Tout cela confirme la complexité du métier des professionnels de santé et l'évolution des relations entre les soignants et les soignés.

Bonne journée. .

Vincent 12/05/2016 23:57

Le quotidien des professionnels de la santé est difficile. Les patients se sentant le plus souvent mal sont dans l'incapacité de comprendre le travail de ces professionnels et peuvent même le dévaloriser. Mieux vaut en rire comme vous dites mais ce n'est pas si facile.
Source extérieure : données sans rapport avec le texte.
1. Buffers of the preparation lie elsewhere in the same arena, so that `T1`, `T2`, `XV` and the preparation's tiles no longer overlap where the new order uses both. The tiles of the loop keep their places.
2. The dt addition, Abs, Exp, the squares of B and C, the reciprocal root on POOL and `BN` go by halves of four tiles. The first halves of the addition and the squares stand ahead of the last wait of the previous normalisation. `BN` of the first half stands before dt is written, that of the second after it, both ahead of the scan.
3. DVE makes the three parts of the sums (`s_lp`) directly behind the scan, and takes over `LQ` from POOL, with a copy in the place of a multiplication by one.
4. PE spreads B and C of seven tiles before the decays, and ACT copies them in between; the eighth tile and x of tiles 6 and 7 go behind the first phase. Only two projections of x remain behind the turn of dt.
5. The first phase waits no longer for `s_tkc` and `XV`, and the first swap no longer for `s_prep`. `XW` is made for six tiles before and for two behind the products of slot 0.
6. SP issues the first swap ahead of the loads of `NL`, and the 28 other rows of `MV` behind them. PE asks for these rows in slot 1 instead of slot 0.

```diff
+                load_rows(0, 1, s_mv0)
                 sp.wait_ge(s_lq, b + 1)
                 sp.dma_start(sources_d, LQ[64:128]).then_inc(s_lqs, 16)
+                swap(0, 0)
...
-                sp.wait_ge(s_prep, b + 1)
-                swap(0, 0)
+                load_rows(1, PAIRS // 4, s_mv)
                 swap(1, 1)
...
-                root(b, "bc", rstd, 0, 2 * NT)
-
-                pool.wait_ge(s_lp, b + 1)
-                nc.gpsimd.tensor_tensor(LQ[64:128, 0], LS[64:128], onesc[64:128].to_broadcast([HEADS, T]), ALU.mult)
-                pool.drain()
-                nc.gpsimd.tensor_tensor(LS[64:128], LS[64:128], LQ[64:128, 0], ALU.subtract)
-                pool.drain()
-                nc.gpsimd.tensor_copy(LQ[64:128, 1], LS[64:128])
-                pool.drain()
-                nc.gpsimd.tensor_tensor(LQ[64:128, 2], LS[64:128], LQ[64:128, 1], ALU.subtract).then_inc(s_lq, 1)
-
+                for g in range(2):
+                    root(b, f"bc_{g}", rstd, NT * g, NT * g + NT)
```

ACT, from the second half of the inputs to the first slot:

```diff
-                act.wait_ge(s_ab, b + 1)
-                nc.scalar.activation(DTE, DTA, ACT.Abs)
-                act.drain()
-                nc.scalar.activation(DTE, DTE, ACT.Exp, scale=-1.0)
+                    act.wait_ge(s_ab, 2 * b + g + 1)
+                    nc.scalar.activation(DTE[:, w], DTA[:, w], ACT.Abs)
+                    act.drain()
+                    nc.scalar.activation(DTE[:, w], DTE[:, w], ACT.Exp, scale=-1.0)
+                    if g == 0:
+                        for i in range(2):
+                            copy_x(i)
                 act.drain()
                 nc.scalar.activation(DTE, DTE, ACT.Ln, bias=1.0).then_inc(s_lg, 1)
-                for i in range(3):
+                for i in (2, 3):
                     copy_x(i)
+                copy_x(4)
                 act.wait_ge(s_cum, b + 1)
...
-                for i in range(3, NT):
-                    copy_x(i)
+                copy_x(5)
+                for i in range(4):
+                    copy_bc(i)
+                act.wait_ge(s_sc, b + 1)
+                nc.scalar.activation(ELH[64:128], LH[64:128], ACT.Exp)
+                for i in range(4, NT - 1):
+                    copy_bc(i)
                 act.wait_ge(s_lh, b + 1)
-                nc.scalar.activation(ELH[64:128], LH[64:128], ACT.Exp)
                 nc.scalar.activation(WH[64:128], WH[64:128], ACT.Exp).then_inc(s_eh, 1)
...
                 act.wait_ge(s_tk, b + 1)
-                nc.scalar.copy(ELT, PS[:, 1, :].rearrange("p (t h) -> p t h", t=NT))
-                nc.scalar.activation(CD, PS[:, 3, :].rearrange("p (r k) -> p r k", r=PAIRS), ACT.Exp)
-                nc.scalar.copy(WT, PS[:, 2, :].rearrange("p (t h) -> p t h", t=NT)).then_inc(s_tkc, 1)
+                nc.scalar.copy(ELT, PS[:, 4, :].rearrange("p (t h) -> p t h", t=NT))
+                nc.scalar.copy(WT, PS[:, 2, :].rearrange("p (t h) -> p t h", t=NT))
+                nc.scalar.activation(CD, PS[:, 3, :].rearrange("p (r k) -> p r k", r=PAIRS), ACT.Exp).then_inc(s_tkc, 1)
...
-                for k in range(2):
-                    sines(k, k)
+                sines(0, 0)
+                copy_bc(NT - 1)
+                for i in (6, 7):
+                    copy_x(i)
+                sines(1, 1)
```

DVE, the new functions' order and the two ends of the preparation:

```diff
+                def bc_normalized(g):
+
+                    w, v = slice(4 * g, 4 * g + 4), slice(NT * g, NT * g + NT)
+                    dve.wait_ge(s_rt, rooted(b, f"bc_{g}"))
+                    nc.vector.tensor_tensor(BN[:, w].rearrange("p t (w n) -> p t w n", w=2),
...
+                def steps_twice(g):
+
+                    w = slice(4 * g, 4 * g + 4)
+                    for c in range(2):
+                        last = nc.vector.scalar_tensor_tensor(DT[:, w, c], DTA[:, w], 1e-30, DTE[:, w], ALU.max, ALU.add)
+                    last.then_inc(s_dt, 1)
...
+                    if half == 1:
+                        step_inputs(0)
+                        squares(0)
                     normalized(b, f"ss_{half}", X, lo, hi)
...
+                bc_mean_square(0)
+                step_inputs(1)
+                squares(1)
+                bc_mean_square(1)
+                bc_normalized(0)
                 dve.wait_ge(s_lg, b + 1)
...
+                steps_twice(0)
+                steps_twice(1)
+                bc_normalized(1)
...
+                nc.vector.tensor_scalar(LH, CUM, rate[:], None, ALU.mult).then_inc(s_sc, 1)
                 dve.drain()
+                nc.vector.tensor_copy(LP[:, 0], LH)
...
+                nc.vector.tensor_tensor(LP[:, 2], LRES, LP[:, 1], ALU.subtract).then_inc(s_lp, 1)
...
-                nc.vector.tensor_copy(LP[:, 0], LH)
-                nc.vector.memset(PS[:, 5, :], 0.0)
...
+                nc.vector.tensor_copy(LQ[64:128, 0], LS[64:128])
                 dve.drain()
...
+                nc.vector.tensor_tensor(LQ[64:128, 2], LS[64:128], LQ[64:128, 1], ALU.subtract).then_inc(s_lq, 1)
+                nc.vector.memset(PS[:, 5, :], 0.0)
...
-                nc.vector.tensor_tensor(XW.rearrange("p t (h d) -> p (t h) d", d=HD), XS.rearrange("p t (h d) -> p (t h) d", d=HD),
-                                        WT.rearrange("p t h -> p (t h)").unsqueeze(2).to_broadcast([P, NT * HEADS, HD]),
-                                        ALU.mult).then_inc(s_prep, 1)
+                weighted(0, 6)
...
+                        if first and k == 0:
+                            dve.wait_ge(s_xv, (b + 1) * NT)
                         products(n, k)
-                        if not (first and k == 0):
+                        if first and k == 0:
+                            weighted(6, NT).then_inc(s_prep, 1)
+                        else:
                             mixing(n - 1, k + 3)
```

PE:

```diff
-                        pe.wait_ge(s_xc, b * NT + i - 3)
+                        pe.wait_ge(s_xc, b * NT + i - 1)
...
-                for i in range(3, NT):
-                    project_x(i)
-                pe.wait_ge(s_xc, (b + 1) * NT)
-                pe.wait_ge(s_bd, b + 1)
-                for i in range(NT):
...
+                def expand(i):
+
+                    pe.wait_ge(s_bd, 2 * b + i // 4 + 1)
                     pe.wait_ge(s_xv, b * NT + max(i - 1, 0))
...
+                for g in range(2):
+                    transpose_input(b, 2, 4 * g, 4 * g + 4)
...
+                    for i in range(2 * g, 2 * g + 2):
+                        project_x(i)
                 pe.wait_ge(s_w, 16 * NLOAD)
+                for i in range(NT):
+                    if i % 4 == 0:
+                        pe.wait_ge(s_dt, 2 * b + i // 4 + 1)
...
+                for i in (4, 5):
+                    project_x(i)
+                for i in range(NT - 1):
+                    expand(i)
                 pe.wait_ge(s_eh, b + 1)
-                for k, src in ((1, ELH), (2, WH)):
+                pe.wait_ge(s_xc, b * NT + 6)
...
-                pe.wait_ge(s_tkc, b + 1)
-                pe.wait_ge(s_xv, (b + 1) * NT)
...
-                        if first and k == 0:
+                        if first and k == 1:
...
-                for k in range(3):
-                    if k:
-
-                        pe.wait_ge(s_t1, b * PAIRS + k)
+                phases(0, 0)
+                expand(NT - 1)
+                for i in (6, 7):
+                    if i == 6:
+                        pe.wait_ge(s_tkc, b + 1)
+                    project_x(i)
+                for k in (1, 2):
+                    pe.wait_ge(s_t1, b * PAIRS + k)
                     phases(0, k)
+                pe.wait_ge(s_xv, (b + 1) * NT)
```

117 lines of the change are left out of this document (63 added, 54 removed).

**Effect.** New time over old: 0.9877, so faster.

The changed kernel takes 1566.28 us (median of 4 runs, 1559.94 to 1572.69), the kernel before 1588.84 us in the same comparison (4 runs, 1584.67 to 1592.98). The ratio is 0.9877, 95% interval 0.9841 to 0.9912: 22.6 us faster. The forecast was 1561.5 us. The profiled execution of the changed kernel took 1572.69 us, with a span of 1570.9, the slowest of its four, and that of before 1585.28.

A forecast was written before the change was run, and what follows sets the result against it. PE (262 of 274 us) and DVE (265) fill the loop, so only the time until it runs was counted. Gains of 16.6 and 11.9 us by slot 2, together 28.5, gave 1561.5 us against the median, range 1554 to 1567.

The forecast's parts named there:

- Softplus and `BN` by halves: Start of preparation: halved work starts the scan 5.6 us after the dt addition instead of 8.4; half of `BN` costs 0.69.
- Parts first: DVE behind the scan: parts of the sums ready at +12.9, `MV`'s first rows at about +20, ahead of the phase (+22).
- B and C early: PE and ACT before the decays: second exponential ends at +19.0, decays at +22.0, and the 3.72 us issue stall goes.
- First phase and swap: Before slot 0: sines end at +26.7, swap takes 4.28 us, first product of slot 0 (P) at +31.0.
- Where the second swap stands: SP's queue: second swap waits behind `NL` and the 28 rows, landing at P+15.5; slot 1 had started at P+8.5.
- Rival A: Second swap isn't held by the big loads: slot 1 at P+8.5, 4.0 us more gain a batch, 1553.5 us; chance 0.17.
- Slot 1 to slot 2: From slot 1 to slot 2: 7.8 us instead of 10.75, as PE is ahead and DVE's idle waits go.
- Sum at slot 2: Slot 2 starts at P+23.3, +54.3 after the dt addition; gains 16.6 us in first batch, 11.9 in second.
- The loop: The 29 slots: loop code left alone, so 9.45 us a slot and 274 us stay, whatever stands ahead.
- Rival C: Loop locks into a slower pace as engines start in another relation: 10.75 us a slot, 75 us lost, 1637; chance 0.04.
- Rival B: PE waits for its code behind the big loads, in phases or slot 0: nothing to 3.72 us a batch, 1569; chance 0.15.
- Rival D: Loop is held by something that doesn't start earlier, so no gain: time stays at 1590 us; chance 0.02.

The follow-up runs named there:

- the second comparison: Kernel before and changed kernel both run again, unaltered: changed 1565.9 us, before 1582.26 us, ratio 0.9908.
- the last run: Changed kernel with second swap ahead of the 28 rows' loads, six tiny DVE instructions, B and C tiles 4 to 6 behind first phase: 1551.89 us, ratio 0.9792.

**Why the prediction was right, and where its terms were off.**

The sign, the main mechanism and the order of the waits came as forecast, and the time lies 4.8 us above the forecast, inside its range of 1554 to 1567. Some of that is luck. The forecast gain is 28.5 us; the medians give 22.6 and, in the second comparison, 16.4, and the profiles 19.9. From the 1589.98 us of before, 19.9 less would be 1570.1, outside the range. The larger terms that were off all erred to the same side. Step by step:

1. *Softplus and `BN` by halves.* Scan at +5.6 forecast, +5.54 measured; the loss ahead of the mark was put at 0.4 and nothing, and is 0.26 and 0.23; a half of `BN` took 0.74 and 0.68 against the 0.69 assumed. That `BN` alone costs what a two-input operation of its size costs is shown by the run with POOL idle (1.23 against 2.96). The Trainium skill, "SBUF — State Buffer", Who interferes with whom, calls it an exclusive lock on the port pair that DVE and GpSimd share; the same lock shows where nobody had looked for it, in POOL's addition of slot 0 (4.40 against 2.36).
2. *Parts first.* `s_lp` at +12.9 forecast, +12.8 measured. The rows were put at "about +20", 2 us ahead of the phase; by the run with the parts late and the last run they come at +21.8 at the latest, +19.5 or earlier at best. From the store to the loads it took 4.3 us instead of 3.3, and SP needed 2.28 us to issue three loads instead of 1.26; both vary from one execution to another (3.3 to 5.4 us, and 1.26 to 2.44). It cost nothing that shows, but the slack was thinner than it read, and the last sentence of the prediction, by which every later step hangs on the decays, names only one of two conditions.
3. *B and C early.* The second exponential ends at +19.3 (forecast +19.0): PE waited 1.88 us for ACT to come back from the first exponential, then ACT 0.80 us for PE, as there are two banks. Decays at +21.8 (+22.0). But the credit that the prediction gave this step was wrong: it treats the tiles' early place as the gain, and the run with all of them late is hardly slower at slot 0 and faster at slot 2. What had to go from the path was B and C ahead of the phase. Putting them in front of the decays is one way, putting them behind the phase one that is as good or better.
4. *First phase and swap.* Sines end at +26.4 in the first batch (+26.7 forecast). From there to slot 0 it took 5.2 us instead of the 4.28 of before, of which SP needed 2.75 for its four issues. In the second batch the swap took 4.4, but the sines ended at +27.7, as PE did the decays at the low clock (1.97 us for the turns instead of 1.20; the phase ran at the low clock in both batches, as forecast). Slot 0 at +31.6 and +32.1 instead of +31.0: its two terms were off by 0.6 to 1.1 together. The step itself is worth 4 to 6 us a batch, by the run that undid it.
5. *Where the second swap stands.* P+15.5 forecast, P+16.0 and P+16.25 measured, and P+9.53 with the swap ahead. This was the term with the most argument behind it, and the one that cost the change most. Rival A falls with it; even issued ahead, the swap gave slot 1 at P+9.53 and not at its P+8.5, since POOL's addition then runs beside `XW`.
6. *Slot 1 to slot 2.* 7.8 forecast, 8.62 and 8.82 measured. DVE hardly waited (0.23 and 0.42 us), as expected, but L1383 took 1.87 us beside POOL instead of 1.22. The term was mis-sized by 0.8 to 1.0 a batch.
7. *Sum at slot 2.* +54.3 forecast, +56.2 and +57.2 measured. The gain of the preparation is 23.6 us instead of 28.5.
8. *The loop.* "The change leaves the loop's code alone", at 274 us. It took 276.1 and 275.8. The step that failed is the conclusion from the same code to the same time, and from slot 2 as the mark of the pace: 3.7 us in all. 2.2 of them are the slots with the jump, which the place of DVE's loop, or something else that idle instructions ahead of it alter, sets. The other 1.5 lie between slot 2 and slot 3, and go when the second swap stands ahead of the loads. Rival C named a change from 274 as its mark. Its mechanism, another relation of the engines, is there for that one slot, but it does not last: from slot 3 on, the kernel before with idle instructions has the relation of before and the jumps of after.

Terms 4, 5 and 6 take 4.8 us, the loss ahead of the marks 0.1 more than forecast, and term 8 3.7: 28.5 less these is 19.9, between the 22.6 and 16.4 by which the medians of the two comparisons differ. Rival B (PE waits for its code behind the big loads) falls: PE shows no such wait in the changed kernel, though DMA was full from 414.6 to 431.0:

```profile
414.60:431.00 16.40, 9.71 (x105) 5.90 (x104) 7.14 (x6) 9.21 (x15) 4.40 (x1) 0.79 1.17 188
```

Le mal-être des médecins, des infirmières ou encore du personnel hospitalier devrait alerter.

Anonyme 24/02/2016 10:15

Il y a des gens, en effet, qui se font un plaisir de nous apprendre la vie, toujours, tout le temps.
Qui savent mieux que nous ce que nous vivons.
Qui connaissent mieux les couloirs du CHU que l'interne qui y passe ses nuits.
Qui connaissent mieux les salles d'attente des MG que les patients et les MG eux-mêmes.
Qui connaissent mieux la rémunération en fin de mois, parce qu'elle est forcément au sommet de la courbe de Gauss.
Qui connaissent mieux la situation dans les déserts médicaux, mieux que ceux qui la subissent.

Qui sont comme nous, mais mieux en tout point.
Laissons les s'amuser de nous, nous nous amusons aussi d'eux, il faut bien le dire.